[Start of section]

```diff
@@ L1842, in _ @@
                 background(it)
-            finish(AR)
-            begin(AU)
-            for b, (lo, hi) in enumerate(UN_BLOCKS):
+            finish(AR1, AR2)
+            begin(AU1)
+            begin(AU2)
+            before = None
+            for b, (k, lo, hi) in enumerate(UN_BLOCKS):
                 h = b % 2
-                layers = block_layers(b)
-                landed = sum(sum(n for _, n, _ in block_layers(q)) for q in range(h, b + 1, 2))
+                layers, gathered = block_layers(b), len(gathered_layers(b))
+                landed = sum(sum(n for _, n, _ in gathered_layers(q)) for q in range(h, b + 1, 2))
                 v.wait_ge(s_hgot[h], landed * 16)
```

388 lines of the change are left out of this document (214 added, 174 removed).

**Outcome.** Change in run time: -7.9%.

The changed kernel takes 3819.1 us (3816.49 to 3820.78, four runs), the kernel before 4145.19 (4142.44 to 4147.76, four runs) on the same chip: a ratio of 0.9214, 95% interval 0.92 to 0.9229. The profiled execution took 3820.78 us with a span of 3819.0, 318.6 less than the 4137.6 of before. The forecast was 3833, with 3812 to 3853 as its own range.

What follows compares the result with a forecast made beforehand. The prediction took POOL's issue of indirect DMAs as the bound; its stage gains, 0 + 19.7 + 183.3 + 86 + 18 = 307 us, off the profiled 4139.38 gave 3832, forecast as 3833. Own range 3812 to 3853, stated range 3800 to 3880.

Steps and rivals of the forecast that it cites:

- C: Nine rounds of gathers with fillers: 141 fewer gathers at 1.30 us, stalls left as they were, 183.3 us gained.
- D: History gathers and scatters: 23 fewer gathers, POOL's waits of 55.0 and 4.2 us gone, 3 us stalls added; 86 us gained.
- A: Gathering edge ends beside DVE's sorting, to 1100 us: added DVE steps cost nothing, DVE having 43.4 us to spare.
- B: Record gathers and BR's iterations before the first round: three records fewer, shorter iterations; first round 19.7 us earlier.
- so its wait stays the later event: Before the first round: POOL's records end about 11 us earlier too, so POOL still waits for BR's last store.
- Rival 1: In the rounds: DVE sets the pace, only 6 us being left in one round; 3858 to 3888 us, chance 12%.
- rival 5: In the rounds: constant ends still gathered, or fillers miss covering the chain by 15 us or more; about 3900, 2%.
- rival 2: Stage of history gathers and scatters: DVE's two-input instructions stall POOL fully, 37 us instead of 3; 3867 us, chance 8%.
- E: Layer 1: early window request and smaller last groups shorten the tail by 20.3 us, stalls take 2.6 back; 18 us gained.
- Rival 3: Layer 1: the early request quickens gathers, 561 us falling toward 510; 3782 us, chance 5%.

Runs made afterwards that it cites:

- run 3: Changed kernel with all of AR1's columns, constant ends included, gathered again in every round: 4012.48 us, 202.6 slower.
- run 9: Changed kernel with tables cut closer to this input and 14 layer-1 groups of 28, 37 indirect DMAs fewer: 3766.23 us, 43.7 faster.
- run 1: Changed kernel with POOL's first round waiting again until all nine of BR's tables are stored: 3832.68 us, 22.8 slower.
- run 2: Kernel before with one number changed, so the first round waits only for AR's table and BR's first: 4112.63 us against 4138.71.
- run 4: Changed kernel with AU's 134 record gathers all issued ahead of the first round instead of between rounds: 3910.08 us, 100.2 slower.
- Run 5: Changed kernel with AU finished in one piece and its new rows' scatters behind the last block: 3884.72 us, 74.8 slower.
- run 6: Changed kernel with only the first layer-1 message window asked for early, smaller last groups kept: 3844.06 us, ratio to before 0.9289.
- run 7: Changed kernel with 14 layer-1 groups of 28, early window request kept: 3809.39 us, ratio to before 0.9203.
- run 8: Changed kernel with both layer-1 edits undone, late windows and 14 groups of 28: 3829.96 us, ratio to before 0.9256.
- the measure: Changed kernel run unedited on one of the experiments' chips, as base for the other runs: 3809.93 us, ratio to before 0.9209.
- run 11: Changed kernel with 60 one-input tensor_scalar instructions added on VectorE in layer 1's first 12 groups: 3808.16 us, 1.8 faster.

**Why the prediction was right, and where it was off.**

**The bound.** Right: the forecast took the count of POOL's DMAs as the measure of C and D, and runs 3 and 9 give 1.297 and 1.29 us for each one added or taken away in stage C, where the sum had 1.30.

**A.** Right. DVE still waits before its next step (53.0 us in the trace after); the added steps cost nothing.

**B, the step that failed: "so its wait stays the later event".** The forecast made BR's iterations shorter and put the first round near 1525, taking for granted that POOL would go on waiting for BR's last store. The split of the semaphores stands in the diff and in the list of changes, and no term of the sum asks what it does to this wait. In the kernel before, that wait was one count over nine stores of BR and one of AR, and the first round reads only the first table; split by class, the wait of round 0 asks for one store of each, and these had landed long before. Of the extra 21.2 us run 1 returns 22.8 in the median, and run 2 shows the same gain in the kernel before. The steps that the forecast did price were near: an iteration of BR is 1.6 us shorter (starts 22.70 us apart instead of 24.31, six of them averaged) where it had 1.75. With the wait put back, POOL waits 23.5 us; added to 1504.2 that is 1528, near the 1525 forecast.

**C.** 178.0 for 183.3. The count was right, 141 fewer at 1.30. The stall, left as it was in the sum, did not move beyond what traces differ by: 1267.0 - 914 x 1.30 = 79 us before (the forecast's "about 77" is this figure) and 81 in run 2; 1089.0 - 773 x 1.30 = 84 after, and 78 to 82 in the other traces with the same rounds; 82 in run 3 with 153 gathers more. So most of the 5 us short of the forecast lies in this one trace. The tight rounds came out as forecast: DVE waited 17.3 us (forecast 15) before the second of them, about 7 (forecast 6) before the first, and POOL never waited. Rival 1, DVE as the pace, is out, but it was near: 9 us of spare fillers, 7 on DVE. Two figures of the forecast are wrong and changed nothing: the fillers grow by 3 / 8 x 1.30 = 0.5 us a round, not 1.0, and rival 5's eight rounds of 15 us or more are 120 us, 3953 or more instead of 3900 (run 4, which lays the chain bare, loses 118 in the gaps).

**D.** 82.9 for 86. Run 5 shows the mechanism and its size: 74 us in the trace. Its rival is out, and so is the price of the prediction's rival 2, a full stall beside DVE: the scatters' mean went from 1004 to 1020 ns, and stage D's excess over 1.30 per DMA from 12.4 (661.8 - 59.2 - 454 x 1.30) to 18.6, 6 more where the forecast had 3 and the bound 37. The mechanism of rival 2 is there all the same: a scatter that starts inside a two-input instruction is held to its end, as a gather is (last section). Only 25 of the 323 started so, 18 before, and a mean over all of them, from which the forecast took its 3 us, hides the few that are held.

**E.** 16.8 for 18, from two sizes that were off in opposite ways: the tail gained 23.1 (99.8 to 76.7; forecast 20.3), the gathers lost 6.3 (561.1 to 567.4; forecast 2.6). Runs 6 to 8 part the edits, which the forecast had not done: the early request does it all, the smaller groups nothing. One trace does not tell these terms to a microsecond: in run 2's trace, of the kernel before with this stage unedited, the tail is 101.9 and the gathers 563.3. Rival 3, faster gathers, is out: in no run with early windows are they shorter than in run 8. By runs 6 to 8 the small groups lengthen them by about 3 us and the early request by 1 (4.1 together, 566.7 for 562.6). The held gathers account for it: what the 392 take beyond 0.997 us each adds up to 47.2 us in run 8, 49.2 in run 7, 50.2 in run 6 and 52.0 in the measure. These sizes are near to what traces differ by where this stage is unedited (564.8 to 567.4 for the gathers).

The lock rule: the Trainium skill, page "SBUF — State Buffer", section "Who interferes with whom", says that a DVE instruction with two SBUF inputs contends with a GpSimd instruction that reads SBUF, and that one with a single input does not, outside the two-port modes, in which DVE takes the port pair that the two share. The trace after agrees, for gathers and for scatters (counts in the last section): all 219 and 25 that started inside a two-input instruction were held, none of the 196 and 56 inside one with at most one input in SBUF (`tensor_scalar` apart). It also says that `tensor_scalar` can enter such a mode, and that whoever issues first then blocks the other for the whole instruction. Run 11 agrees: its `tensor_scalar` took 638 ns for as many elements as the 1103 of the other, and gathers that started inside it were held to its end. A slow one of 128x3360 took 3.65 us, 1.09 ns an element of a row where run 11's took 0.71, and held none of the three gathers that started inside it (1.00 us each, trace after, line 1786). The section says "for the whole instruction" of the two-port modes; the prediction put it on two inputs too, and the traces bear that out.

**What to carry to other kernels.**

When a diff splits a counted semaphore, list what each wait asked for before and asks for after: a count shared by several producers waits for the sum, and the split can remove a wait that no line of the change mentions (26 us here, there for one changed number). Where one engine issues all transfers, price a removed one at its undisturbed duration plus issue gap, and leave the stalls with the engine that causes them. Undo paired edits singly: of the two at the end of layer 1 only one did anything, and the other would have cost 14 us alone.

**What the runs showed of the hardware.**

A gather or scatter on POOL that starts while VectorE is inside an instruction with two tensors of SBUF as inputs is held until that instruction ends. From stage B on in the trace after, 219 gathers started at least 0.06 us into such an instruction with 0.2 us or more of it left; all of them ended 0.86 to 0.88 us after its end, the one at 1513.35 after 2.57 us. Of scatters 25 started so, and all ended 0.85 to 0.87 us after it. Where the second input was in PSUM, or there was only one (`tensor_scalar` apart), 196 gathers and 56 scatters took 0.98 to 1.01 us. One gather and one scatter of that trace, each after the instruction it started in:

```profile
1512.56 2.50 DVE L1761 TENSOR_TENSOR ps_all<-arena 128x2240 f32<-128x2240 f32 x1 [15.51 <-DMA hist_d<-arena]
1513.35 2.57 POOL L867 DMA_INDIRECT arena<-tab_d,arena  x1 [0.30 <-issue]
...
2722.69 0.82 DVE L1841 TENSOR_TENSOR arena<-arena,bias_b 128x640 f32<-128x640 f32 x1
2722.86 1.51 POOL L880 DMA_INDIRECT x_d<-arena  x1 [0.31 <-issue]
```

[End of section]

> [Problem requirements]
Starting with the first line of the listing, output each line exactly until you have included the one containing "Steps and rivals".

> [Answer box]
```diff
@@ L1842, in _ @@
                 background(it)
-            finish(AR)
-            begin(AU)
-            for b, (lo, hi) in enumerate(UN_BLOCKS):
+            finish(AR1, AR2)
+            begin(AU1)
+            begin(AU2)
+            before = None
+            for b, (k, lo, hi) in enumerate(UN_BLOCKS):
                 h = b % 2
-                layers = block_layers(b)
-                landed = sum(sum(n for _, n, _ in block_layers(q)) for q in range(h, b + 1, 2))
+                layers, gathered = block_layers(b), len(gathered_layers(b))
+                landed = sum(sum(n for _, n, _ in gathered_layers(q)) for q in range(h, b + 1, 2))
                 v.wait_ge(s_hgot[h], landed * 16)
```

388 lines of the change are left out of this document (214 added, 174 removed).

**Outcome.** Change in run time: -7.9%.

The changed kernel takes 3819.1 us (3816.49 to 3820.78, four runs), the kernel before 4145.19 (4142.44 to 4147.76, four runs) on the same chip: a ratio of 0.9214, 95% interval 0.92 to 0.9229. The profiled execution took 3820.78 us with a span of 3819.0, 318.6 less than the 4137.6 of before. The forecast was 3833, with 3812 to 3853 as its own range.

What follows compares the result with a forecast made beforehand. The prediction took POOL's issue of indirect DMAs as the bound; its stage gains, 0 + 19.7 + 183.3 + 86 + 18 = 307 us, off the profiled 4139.38 gave 3832, forecast as 3833. Own range 3812 to 3853, stated range 3800 to 3880.

Steps and rivals of the forecast that it cites:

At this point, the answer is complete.